La directora huésped Catherine Larsen-Maguire dirigió la Orquesta Juvenil Universitaria Eduardo Mata en un programa que incluyó la Sinfonía núm. 40 de Mozart y la Sinfonía núm. 4 de Bruckner (versión de 1878/80). Mozart y Bruckner suelen programarse juntos (en el ciclo de Bruckner de 2017 en el Carnegie Hall, todas las sinfonías menos la Octava incluyeron a Mozart en la primera parte), y con razón: Bruckner suele caracterizarse como el más conservador de los compositores románticos (Simon Rattle describe la música de Bruckner como «ritmos clásicos con armonías románticas»), lo que lo vincula con el mundo de Mozart.
Una orquesta de tamaño reducido ocupó el escenario para la sinfonía de Mozart. La sinfonía comenzó con ligereza y agilidad, con una articulación limpia y unificada y una mezcla equilibrada. Cada tema se presentó con claridad y el contraste entre los diferentes temas se acentuó adecuadamente. Las trompas, los únicos instrumentos de metal de la sinfonía, se integraron bien con el resto de la orquesta. Los movimientos se sucedieron con rapidez, con una música grácil y ligera. Una interpretación impecable, sin que se notara que se trataba de una orquesta juvenil.

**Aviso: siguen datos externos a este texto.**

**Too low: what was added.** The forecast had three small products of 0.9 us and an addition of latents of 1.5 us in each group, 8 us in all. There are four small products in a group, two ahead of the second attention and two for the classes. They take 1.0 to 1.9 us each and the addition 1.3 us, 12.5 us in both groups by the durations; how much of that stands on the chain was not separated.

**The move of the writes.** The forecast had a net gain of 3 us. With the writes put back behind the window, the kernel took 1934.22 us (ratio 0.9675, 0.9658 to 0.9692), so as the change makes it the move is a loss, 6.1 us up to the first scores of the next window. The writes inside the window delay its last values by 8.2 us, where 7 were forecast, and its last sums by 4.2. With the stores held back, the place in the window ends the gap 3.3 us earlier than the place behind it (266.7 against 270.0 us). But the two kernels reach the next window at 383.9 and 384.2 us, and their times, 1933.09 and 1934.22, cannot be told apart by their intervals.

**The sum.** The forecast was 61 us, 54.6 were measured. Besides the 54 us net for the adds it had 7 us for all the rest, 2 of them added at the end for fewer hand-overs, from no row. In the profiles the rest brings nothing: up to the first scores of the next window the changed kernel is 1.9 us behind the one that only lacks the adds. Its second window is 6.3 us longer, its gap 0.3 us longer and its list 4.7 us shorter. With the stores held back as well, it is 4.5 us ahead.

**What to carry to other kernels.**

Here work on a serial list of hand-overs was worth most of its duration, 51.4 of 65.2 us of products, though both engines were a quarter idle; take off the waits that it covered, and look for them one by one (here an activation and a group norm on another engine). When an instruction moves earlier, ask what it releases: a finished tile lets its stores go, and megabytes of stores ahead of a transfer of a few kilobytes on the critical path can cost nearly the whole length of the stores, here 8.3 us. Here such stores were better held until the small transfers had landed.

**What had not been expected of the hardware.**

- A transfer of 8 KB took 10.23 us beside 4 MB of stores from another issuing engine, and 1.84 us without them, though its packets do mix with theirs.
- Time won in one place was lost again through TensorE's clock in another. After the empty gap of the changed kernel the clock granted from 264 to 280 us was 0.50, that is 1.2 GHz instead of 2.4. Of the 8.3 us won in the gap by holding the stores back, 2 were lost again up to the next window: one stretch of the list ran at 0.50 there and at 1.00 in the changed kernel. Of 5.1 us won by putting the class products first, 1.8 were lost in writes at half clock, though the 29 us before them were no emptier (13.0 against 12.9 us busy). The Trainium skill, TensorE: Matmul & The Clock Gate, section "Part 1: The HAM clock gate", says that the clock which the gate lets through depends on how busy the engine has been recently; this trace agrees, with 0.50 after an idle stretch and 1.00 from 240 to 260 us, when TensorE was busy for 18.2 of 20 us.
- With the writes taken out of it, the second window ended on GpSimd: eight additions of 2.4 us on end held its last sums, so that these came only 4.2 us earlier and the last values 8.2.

Tras un breve intermedio, la orquesta regresó, ahora con casi el doble de integrantes, para interpretar la sinfonía más popular de Bruckner, subtitulada Romántica. El solista de trompa se mostró seguro y preciso, destacando entre las cuerdas en trémolo para enunciar el tema principal del movimiento. Los clímax fueron intensos, con los metales tocando con una potencia impresionante, sin sonar forzados. El famoso «ritmo Bruckner» (2+3) se pasó entre distintos grupos de la orquesta, alcanzando su punto álgido al invertirse en las trompas en el clímax del desarrollo, aunque en ese momento las trompas no llegaron a alcanzar el fortississimo indicado para marcar el momento. Los vientos (en particular la flauta y el oboe) tuvieron partes muy expuestas en este movimiento, las cuales fueron ejecutadas a la perfección. La coda presentó un larguísimo crescendo que aumentó no solo en volumen, sino también en intensidad, otorgándole al movimiento un final apoteósico.

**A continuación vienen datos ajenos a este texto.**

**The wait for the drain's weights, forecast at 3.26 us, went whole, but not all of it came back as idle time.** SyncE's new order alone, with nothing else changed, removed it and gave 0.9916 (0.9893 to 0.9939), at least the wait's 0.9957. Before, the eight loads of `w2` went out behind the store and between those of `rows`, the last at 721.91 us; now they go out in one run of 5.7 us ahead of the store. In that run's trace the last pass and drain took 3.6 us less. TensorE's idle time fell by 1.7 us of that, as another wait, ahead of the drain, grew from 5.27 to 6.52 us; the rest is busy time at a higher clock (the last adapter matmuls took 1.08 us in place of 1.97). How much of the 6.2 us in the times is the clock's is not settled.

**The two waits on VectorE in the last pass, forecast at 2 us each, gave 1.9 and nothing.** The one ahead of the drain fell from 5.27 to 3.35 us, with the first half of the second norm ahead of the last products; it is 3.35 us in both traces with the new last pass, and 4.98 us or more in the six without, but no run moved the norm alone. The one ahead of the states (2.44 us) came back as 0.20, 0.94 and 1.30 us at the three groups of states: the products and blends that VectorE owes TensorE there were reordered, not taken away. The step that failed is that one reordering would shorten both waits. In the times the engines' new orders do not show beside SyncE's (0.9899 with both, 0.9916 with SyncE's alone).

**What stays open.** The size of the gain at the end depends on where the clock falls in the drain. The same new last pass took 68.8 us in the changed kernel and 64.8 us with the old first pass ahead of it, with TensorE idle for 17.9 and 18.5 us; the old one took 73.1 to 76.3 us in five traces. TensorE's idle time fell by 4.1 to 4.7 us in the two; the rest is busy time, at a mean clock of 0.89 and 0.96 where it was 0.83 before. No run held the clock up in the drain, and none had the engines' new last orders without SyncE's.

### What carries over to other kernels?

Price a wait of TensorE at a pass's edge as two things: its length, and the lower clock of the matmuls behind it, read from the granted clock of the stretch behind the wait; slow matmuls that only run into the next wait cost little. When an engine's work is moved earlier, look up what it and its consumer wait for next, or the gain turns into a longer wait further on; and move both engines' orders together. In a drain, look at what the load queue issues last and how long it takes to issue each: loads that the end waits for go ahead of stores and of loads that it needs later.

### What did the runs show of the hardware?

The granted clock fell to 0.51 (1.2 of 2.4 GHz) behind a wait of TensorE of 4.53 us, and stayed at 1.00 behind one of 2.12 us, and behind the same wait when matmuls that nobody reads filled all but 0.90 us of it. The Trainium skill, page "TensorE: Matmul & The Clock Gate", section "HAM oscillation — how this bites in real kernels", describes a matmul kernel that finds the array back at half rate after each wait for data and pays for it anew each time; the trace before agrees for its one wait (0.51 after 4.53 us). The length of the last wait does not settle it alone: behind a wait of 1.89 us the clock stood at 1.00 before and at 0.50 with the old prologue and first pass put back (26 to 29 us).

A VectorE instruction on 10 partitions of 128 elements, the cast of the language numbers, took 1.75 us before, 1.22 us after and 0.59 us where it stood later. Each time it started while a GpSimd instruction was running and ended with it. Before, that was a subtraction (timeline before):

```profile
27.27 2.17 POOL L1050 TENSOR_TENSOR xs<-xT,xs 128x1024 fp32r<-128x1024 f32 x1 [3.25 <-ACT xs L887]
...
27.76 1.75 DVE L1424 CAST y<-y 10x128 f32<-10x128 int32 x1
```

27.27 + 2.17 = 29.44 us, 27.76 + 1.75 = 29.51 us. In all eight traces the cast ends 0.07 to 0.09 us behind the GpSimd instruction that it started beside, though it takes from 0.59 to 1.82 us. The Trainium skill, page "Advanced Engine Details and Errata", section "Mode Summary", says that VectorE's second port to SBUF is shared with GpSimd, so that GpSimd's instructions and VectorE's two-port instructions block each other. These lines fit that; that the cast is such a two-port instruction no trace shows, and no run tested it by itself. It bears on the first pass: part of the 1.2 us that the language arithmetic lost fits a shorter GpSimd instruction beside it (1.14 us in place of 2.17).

El Adagio contrasta marcadamente con la vibrante energía del primer movimiento, si bien conserva su carácter bruckneriano. Muchas de las críticas que los detractores del siglo XIX lanzaron contra Bruckner (que su música carece de transiciones, que es inconexa, que sus obras son, en palabras de Brahms, «mazacuata sinfónicas») quizás se originen en movimientos como este, donde se presenta un tema, hay una pausa, y la música continúa con el siguiente tema. Sin embargo, esta estructura «inconexa» permite una mayor comprensión de los diferentes temas y de cómo se entrelazan. Todo esto quedó patente en la interpretación: la dirección de Larsen-Maguire demostró una clara y aguda sensibilidad arquitectónica.
El Scherzo, de ritmo ágil y cuyo tema principal se basa en un canto de caza, se desarrolló con la energía adecuada, y los acordes de los metales resonaron en toda la sala. El trío ofreció un respiro contrastante con un tema sencillo que evocaba un paisaje rural austríaco, seguido luego por el tema principal del Scherzo para cerrar el movimiento, con tal eficacia que provocó un aplauso prematuro.

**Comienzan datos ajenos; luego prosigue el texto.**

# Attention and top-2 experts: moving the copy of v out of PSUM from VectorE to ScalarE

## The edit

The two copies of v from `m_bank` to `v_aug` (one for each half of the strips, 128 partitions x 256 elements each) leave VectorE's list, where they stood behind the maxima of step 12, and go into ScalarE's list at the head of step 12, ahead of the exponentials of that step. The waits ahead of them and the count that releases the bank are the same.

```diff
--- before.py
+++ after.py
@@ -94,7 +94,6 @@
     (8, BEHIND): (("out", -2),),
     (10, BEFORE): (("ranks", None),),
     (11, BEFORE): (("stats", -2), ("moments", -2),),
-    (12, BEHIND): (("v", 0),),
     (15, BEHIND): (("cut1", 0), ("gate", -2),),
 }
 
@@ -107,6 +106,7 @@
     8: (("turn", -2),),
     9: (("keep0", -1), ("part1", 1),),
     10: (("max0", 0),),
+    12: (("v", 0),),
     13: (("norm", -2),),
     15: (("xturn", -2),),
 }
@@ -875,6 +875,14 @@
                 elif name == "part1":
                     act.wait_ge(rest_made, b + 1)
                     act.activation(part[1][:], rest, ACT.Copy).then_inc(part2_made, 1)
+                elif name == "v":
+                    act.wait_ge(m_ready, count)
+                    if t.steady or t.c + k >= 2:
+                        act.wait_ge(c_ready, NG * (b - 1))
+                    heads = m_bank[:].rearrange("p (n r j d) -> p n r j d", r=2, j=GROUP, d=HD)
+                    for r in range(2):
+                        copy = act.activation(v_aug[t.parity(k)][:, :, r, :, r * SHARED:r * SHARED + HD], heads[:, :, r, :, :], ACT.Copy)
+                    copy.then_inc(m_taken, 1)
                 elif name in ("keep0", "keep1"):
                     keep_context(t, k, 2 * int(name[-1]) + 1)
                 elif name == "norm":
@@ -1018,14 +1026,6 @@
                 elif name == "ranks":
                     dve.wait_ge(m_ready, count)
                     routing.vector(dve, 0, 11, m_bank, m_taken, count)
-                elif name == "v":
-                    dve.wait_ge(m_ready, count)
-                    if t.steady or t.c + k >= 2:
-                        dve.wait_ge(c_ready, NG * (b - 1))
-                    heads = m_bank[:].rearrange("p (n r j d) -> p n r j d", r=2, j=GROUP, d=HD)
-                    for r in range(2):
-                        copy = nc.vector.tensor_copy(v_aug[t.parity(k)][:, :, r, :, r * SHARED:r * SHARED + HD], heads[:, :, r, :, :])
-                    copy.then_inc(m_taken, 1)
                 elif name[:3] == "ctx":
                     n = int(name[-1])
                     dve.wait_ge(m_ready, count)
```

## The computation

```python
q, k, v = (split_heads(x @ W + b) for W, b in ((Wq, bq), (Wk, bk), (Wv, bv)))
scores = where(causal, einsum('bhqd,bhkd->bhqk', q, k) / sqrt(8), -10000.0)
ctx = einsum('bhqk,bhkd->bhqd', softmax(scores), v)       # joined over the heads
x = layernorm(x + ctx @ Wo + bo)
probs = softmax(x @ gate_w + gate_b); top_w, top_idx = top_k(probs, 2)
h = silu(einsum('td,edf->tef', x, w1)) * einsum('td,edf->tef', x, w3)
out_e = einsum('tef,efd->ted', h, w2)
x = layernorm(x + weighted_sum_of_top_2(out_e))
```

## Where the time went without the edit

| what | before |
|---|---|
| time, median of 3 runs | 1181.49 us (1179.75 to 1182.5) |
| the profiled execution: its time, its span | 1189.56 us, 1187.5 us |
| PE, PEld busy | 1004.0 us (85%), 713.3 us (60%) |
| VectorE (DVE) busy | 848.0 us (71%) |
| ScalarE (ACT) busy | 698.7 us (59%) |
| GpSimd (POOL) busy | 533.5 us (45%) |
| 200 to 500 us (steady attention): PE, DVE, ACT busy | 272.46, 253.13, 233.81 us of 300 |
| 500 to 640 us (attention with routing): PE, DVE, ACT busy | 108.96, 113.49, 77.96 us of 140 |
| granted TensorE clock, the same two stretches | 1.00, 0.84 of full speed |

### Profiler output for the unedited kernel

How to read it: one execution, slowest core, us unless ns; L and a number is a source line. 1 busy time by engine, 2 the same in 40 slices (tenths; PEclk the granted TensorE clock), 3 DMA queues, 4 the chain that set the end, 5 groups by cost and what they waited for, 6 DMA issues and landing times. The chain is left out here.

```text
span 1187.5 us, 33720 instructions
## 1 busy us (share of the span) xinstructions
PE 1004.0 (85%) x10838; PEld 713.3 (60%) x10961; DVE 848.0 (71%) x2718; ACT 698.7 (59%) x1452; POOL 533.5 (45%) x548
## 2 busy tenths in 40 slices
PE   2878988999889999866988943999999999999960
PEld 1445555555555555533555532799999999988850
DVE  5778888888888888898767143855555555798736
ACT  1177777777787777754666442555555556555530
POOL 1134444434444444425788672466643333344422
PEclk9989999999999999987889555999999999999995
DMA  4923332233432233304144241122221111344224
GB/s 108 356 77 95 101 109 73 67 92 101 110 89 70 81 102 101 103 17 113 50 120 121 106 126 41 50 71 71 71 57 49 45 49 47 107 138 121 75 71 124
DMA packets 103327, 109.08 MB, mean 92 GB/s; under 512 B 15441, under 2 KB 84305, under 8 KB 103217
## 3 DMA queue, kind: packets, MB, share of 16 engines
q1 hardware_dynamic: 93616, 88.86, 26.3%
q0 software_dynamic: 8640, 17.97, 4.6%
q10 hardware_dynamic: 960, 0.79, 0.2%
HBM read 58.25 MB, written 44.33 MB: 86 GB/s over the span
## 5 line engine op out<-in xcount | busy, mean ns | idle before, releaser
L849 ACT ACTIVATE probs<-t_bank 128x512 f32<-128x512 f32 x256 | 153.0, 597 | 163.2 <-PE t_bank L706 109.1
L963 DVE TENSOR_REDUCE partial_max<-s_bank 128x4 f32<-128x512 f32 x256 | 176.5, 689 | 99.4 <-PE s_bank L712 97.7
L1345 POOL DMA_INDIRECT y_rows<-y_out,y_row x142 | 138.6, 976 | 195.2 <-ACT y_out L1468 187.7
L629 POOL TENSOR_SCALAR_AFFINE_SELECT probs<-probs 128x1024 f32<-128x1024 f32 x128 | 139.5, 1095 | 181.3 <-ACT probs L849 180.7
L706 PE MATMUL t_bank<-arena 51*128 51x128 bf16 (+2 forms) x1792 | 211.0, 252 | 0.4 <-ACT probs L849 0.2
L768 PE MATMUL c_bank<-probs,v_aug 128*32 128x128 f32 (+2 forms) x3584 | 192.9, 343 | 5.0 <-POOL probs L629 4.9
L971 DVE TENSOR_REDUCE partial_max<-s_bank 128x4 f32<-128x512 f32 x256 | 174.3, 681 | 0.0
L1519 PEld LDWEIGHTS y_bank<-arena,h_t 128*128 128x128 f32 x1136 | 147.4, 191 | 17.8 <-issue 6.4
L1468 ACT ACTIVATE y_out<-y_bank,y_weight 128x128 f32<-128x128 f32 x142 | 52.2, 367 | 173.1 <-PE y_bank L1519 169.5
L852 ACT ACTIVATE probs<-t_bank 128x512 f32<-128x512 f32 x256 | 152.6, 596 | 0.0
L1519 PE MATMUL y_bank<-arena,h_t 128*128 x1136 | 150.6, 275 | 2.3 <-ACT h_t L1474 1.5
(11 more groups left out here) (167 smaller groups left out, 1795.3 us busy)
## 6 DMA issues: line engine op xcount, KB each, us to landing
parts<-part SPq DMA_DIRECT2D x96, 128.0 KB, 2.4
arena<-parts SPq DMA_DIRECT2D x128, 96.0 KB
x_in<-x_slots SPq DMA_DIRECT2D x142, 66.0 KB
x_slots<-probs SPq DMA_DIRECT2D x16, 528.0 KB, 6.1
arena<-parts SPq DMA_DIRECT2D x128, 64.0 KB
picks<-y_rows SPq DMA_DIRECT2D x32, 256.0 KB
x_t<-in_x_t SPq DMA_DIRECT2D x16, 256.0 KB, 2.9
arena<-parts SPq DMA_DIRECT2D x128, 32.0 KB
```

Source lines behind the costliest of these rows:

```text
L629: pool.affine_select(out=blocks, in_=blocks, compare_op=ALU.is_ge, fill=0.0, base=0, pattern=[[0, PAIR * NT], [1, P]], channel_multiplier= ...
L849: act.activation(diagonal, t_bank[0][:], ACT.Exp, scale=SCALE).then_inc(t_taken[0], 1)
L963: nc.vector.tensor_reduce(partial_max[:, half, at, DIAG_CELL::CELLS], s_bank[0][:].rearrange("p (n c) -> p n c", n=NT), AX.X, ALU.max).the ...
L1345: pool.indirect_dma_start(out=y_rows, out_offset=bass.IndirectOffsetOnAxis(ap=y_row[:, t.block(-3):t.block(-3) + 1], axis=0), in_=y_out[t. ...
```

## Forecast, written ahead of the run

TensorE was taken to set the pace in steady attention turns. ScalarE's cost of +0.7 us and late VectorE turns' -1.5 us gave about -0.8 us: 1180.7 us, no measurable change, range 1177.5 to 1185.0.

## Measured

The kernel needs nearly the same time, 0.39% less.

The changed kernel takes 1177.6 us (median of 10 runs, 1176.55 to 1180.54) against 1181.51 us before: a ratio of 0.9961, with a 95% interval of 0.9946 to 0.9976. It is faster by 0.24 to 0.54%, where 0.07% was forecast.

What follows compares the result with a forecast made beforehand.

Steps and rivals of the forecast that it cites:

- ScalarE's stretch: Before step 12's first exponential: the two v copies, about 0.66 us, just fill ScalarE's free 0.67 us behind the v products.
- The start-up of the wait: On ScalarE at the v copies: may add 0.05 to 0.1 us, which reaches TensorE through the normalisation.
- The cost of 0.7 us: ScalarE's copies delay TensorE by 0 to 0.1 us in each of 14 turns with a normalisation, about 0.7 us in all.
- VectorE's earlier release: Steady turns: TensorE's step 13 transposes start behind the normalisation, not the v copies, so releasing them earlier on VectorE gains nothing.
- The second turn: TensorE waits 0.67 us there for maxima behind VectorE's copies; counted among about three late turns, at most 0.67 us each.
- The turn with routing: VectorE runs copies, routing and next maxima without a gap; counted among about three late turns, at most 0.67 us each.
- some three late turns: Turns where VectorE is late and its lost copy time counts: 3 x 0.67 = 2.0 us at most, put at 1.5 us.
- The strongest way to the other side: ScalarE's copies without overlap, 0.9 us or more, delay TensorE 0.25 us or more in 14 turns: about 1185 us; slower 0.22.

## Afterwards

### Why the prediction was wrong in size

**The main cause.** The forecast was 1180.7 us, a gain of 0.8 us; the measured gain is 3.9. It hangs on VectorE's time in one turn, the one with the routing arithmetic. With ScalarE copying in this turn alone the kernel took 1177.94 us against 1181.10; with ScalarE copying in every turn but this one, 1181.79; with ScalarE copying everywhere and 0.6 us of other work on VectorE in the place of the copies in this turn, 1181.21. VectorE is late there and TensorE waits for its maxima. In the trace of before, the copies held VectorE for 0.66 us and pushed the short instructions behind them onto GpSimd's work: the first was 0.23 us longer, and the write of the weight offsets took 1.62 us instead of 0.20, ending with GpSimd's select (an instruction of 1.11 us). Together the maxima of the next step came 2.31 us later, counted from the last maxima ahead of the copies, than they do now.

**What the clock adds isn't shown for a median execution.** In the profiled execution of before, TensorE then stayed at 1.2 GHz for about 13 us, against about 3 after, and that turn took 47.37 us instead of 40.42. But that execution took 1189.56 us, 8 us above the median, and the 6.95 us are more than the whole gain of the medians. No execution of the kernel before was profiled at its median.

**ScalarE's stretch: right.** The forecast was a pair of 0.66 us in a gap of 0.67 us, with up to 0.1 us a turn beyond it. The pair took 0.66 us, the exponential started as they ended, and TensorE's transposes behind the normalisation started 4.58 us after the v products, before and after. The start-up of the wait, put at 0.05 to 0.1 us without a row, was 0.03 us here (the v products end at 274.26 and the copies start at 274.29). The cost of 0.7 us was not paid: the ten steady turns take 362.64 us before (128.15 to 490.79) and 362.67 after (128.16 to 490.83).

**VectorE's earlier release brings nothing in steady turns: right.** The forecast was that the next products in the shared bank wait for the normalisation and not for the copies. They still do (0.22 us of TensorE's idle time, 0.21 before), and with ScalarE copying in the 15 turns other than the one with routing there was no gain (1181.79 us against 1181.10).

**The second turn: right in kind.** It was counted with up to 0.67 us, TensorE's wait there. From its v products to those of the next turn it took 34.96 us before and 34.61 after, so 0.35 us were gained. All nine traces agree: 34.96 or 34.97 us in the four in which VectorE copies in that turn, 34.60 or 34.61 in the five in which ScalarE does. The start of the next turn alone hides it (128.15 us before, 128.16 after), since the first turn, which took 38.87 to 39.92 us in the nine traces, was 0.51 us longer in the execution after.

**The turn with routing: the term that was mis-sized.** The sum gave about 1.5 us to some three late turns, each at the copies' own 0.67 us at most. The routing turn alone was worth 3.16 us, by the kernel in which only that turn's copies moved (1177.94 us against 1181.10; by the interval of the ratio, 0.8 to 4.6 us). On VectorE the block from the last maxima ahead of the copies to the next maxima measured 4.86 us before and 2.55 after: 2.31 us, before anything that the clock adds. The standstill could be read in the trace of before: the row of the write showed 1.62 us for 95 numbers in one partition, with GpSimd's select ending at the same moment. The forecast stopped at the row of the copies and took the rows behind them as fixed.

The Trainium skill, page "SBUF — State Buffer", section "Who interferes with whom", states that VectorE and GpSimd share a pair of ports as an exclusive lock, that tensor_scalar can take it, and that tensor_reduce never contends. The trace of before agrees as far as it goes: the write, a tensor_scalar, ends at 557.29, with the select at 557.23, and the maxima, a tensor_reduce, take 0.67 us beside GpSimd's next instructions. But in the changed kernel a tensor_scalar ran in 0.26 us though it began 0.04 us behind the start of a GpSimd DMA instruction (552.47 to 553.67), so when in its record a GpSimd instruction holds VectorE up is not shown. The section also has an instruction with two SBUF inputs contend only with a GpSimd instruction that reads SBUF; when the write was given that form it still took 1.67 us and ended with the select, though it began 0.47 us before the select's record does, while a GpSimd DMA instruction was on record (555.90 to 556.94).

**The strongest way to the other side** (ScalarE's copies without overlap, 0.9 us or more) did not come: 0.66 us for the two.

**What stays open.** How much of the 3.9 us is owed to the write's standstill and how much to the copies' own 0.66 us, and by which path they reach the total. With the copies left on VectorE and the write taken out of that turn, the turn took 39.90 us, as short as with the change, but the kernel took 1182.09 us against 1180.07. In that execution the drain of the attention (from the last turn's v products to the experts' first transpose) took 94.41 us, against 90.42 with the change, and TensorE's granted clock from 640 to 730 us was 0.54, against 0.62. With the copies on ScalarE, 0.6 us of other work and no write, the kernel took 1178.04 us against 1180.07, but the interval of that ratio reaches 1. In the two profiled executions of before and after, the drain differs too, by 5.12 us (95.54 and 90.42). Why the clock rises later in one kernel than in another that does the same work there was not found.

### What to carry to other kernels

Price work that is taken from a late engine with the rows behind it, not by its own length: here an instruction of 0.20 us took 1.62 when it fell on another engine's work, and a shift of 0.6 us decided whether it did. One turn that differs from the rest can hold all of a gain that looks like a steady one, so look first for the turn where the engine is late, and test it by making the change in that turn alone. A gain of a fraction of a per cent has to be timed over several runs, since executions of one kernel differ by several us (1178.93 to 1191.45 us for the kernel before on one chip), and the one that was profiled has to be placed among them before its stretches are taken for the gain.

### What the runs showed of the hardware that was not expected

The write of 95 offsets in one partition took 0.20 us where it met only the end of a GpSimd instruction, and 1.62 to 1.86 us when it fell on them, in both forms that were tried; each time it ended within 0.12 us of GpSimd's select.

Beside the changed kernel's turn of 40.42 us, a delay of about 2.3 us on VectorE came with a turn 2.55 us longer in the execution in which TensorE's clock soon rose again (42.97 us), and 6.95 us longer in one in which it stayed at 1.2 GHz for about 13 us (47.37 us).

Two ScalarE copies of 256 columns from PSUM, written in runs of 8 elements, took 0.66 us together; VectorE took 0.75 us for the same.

El final es tal vez el movimiento más característicamente bruckneriano de la sinfonía, con todos sus rasgos distintivos: el ritmo Bruckner, los ostinati que experimentan cambios graduales en cada compás, los clímax crecientes, las pausas entre temas y una coda que lo unifica todo. Y encajó a la perfección, como un complejo rompecabezas: la orquestación de Bruckner, con su sonoridad organística, resonó con fuerza, y los interminables trémolos de las cuerdas se interpretaron con constancia e incansable intensidad. Solo en la coda se perdió algo de cohesión; el tempo era un poco rápido para apreciar todos los elementos individuales que se entrelazaban. Sin embargo, el inexorable final de la sinfonía resultó conmovedor, demostrando sin lugar a dudas la altísima calidad de esta orquesta.